The World Health Organisation recently reported two cases of polio in Ukraine and one case in a Guinean child in Mali. All three cases were identified as “vaccine-derived”, a mutant form of the original, “wild” poliovirus.
Polio is a highly contagious and devastating disease, which mainly affects young children in areas with poor sanitation. The virus invades the nervous system and can cause permanent, incurable paralysis or death. The recent outbreaks are a setback for a year that has otherwise produced some major achievements in polio reduction.
The number of cases caused by wild poliovirus dropped to 39 this year compared to 169 in the same period last year. At the end of July, Nigeria, which along with Pakistan and Afghanistan is one of only three countries that hadn’t eliminated polio, marked 12 months without a single case. In August, the entire African continent announced it had been polio-free for 12 months.
Among these great gains in polio reduction, news of three infected children is a significant reminder that no country can be complacent. Every child should be immunised against polio.
Two vaccine types
There have long been warnings that Ukraine’s under-immunised population was vulnerable to a polio outbreak. In June 2013, the medical journal The Lancet highlighted that only 50% of Ukraine’s children were fully immunised against polio, measles, rubella and other diseases - compared with 92% in Australia.
Ukraine’s low immunisation rates are partly due to the strong anti-vaccination lobby in the country.
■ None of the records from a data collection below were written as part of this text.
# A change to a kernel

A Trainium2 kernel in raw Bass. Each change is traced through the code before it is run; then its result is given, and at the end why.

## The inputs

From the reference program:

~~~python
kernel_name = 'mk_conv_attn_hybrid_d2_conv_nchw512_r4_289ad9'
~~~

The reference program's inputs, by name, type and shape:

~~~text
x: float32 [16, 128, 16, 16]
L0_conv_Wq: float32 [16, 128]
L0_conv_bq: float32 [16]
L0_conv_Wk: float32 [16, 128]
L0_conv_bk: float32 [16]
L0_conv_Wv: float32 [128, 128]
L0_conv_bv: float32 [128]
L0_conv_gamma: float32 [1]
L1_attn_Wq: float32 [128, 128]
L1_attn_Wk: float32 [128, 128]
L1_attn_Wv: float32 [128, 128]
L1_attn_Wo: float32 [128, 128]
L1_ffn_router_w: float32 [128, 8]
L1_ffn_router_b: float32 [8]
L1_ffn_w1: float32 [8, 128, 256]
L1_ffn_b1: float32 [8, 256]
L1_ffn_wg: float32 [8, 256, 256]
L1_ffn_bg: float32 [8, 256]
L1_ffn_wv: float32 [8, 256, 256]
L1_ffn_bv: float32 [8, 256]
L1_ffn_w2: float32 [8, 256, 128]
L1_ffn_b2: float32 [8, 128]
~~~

A UNICEF survey found that only 46% of Ukrainian parents had a positive attitude towards immunisation. But immunisation alone can protect children from the virus and prevent potentially permanent paralysis.
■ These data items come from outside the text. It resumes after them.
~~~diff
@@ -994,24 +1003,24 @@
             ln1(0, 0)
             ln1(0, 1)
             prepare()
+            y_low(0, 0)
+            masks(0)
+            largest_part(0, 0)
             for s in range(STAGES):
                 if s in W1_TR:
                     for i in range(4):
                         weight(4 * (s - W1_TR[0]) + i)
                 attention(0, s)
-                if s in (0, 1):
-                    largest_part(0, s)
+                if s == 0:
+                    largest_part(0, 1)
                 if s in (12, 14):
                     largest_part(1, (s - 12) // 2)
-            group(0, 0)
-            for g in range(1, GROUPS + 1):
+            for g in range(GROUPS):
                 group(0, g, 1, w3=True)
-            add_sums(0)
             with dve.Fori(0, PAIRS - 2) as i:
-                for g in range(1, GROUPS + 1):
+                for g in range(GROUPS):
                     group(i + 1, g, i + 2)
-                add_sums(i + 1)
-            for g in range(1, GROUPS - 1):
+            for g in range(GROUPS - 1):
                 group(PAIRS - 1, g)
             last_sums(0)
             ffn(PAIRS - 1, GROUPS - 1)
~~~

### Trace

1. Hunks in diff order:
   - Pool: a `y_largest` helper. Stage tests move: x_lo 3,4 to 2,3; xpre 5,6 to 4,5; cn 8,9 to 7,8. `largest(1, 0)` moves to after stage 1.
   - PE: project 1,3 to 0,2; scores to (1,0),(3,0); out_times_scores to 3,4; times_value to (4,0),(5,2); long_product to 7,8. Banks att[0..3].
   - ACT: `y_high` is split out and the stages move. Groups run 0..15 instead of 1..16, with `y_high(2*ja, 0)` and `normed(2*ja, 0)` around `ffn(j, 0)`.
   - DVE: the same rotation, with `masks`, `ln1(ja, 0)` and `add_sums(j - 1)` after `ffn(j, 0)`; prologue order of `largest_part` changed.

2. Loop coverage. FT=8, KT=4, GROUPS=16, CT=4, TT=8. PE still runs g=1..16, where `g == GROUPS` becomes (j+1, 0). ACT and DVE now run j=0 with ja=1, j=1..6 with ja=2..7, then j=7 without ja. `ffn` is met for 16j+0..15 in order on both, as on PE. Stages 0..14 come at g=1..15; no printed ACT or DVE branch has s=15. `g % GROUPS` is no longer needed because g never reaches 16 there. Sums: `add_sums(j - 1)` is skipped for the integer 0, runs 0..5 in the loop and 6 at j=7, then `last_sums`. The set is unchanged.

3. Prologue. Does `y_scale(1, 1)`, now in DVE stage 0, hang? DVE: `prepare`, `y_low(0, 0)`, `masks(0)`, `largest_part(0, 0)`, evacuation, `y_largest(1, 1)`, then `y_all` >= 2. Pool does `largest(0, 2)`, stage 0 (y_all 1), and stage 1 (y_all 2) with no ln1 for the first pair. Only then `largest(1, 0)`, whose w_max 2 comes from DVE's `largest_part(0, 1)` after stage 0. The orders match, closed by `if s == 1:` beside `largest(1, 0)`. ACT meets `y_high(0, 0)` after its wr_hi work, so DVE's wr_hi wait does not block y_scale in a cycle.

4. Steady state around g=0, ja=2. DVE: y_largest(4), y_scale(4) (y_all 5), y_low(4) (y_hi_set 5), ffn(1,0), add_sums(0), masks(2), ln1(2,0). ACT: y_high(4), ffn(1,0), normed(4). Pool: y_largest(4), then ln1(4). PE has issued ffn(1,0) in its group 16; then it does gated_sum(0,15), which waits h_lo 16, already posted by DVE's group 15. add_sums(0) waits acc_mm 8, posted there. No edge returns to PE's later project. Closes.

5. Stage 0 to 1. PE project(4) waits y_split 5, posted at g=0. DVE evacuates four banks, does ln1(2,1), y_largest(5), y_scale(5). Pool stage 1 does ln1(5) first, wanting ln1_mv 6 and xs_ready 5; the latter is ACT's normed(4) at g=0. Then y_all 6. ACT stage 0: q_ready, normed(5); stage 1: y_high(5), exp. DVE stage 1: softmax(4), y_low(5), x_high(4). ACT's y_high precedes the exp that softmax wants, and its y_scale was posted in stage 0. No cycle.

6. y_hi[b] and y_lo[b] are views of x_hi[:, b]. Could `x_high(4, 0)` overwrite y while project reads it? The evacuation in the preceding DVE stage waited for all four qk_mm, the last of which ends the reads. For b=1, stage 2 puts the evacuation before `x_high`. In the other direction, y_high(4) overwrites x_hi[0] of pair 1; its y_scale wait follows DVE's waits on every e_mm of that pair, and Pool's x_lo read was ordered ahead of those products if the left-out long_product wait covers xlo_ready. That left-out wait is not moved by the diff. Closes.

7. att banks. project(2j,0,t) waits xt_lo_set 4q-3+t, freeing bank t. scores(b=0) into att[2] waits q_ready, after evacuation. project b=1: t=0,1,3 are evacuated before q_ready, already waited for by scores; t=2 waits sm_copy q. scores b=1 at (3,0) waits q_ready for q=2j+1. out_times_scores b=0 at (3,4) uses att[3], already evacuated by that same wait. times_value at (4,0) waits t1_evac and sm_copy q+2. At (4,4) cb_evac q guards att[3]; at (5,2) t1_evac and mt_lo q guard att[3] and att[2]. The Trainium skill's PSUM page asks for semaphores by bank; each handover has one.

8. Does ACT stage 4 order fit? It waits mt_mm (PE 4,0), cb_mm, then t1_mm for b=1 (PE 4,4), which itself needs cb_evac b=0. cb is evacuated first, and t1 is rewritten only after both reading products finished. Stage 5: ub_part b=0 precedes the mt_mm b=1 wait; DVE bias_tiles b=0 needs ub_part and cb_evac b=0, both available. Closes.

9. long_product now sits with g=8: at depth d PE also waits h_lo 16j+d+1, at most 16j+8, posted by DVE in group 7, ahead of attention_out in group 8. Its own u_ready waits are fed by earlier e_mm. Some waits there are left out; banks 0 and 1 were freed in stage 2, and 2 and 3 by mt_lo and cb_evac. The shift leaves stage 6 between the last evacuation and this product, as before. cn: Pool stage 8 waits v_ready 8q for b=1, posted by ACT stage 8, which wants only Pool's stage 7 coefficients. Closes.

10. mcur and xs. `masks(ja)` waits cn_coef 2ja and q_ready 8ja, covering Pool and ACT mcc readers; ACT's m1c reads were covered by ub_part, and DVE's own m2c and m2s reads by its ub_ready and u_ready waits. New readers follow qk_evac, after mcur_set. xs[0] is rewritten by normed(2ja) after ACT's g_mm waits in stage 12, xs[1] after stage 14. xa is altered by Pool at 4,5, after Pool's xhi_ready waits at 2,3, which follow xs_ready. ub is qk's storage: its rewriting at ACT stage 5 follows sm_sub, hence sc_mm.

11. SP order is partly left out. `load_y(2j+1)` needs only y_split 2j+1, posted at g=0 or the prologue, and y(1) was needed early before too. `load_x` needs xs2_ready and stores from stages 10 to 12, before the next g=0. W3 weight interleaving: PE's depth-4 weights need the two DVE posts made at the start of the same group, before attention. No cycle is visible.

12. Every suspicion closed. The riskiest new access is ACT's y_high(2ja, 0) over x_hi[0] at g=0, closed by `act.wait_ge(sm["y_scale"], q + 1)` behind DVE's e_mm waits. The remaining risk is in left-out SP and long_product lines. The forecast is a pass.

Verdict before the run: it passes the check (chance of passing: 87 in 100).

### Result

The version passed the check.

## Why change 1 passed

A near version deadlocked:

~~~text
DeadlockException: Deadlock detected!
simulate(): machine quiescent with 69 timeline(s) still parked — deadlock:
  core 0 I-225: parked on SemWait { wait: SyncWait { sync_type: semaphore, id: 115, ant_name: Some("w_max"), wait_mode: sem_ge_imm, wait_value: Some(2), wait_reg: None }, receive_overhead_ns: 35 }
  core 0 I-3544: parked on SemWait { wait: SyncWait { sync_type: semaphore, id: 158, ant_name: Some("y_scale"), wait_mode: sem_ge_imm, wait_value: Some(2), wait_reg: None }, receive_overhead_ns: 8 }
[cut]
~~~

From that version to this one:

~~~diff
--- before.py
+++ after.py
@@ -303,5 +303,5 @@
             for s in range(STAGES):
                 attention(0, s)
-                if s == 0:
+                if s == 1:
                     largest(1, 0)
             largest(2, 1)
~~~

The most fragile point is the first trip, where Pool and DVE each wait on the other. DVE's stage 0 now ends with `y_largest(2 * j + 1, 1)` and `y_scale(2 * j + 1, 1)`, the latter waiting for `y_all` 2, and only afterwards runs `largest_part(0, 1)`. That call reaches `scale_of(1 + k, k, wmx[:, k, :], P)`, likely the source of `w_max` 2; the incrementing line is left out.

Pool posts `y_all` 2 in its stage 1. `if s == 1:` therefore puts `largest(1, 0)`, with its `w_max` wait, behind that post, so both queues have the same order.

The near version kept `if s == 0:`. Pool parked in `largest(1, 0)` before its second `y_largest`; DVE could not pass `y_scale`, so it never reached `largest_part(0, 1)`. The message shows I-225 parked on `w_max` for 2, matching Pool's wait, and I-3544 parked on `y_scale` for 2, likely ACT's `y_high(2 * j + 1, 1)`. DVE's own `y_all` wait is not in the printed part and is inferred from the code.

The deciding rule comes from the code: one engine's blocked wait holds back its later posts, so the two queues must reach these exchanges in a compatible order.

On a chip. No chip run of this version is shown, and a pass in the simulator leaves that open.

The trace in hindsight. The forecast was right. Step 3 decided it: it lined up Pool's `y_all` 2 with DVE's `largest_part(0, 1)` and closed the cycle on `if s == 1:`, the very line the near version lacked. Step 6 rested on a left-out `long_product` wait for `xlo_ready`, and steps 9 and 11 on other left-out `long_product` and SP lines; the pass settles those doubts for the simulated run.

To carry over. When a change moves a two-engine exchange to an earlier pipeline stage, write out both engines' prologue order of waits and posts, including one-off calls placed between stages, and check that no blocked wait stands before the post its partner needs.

The most common polio vaccine used in the world is oral polio vaccine, which contains three types of live, weakened viruses. The vaccine induces immunity against all three types of wild poliovirus in the gut of a vaccinated child. This prevents the viruses from entering the bloodstream and the nervous system to cause paralysis – polio’s worst symptom.
But, in rare cases, the weakened virus in the oral vaccine can also cause paralysis. This is estimated to happen in one in nearly 3 million children receiving their first dose of oral polio vaccine. For this reason, most higher-income countries, such as Australia, have switched to the injectable, inactivated (or dead) polio vaccine, which induces immunity in the bloodstream and from which there is no risk of paralysis.
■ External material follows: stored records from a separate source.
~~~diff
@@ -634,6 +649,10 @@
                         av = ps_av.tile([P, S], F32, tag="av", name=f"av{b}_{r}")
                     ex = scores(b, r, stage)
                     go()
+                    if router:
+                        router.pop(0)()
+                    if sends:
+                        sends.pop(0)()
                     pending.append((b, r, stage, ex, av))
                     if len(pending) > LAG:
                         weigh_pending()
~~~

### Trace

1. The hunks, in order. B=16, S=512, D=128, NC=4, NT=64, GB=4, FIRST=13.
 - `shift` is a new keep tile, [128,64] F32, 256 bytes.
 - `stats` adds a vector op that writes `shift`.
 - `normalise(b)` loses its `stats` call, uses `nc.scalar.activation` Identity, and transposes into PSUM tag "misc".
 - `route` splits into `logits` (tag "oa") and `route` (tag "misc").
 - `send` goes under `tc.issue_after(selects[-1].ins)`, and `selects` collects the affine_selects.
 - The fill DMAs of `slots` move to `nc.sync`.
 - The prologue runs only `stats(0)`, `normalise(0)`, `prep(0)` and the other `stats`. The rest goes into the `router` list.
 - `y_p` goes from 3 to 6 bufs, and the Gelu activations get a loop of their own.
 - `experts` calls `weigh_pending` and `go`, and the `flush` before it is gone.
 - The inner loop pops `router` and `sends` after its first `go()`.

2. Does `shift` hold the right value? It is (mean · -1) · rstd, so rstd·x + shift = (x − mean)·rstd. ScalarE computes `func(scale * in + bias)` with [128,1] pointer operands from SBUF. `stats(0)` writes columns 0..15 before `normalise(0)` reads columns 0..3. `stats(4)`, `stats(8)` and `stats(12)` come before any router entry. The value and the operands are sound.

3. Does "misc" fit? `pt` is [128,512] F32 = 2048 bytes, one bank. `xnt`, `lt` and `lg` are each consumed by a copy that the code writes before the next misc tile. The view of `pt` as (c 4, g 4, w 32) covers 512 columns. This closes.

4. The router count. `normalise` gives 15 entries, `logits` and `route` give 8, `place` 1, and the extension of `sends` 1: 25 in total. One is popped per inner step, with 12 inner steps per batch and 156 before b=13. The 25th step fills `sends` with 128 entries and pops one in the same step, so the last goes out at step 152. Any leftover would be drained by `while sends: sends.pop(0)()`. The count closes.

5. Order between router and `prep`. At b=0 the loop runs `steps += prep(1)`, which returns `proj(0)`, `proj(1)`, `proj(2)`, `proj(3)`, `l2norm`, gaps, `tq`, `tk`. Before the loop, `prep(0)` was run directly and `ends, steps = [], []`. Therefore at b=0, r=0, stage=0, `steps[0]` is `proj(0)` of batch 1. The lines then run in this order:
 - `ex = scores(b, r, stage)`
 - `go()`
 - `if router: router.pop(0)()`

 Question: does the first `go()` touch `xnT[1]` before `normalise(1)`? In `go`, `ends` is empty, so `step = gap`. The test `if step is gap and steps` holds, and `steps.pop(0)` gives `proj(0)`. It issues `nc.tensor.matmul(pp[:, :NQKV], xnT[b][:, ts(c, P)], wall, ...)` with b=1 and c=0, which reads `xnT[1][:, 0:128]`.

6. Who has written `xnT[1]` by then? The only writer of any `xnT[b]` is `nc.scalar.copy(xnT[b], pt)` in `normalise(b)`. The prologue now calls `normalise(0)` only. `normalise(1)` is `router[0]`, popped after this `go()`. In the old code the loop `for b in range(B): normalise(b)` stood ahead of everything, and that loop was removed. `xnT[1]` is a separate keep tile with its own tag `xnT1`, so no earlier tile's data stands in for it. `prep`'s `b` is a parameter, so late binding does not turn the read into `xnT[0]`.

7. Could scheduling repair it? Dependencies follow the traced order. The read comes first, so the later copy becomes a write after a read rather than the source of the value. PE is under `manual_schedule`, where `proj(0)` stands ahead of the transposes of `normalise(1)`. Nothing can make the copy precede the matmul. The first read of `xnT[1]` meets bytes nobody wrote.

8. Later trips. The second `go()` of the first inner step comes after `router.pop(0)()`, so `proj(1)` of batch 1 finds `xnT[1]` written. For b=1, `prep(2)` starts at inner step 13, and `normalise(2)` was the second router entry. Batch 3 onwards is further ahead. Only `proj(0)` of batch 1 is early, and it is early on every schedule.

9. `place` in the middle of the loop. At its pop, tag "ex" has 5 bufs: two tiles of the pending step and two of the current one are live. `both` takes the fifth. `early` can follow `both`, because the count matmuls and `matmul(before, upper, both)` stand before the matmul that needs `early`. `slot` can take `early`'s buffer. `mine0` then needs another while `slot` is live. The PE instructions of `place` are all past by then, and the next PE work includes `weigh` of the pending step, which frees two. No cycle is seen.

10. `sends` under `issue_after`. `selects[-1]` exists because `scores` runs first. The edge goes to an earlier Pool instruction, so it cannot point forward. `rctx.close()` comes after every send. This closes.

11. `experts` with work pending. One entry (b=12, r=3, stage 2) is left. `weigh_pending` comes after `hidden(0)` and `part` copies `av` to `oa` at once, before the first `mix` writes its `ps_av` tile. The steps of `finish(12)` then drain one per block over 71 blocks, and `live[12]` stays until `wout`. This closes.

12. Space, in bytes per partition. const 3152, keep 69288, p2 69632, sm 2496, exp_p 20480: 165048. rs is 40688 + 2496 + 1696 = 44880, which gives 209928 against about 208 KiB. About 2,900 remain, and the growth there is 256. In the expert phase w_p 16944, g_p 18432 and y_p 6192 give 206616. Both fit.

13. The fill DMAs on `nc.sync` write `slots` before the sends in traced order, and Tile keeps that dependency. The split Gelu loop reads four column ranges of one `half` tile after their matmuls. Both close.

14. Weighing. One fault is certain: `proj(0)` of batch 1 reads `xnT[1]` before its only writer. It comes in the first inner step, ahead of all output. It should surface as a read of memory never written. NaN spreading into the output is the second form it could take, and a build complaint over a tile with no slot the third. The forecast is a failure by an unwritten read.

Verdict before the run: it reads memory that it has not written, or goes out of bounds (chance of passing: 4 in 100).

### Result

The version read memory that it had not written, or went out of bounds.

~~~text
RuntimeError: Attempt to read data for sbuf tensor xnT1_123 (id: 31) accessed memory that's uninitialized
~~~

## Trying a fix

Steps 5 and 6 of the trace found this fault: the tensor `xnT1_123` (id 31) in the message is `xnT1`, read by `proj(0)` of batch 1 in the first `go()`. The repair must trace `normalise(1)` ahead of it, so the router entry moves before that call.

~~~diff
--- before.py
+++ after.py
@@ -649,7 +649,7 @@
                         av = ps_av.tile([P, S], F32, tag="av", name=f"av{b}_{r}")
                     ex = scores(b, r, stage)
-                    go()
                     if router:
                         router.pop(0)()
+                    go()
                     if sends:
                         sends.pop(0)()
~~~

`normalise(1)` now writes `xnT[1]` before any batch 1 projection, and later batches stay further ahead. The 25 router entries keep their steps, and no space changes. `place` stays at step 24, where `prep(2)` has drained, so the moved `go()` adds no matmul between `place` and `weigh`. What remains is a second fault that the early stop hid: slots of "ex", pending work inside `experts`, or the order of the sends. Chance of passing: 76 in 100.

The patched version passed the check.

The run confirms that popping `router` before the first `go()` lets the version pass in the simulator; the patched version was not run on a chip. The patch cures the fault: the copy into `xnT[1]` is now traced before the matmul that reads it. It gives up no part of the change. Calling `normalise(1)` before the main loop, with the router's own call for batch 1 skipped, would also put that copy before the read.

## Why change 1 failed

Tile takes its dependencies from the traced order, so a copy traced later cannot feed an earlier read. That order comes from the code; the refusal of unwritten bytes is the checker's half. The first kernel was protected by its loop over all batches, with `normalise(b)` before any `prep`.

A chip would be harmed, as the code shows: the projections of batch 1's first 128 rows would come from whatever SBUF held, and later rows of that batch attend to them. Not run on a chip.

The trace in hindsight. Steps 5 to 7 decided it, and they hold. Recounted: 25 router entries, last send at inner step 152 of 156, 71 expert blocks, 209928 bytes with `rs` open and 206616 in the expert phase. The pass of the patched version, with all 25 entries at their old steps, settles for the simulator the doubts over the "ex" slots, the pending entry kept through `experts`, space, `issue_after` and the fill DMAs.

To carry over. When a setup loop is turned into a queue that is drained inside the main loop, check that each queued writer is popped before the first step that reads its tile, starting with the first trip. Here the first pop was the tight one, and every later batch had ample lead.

When children are given the oral vaccine, they excrete the vaccine-virus for a period of six to eight weeks. As the virus is excreted, it replicates in the environment, and through this replication can be genetically mutated into a stronger form that can cause paralysis. These altered viruses are called circulating vaccine-derived polioviruses (cVDPV). If a population is seriously under-immunised, there are enough susceptible children to keep these viruses circulating via contaminated water and food in the community for a long time.
The three types of wild polioviruses are reflected in the three types of vaccine viruses. The strain of cVDPV then, reflects the type of vaccine-virus that has mutated. The two Ukraine children were infected by cVDPV Type 1, which is very rare; the only other country that has reported cases of this type since 2010 is Madagascar. The most common strain of cVDPV is Type 2; there were 55 cases in 2014 but just two so far this year. The last case of cVDPV Type 3 was in Yemen in 2013.
Ukraine’s vaccination schedule is “in transition”, which means children are given both the oral and injectable vaccines. The two children who were paralysed by cVDPV were inadequately immunised by either vaccine, so both their gut and bloodstream were infected, followed by their nervous system. Guinea provides only oral vaccines, so the paralysed Guinean child diagnosed in Mali had probably received fewer than the recommended minimum of four doses.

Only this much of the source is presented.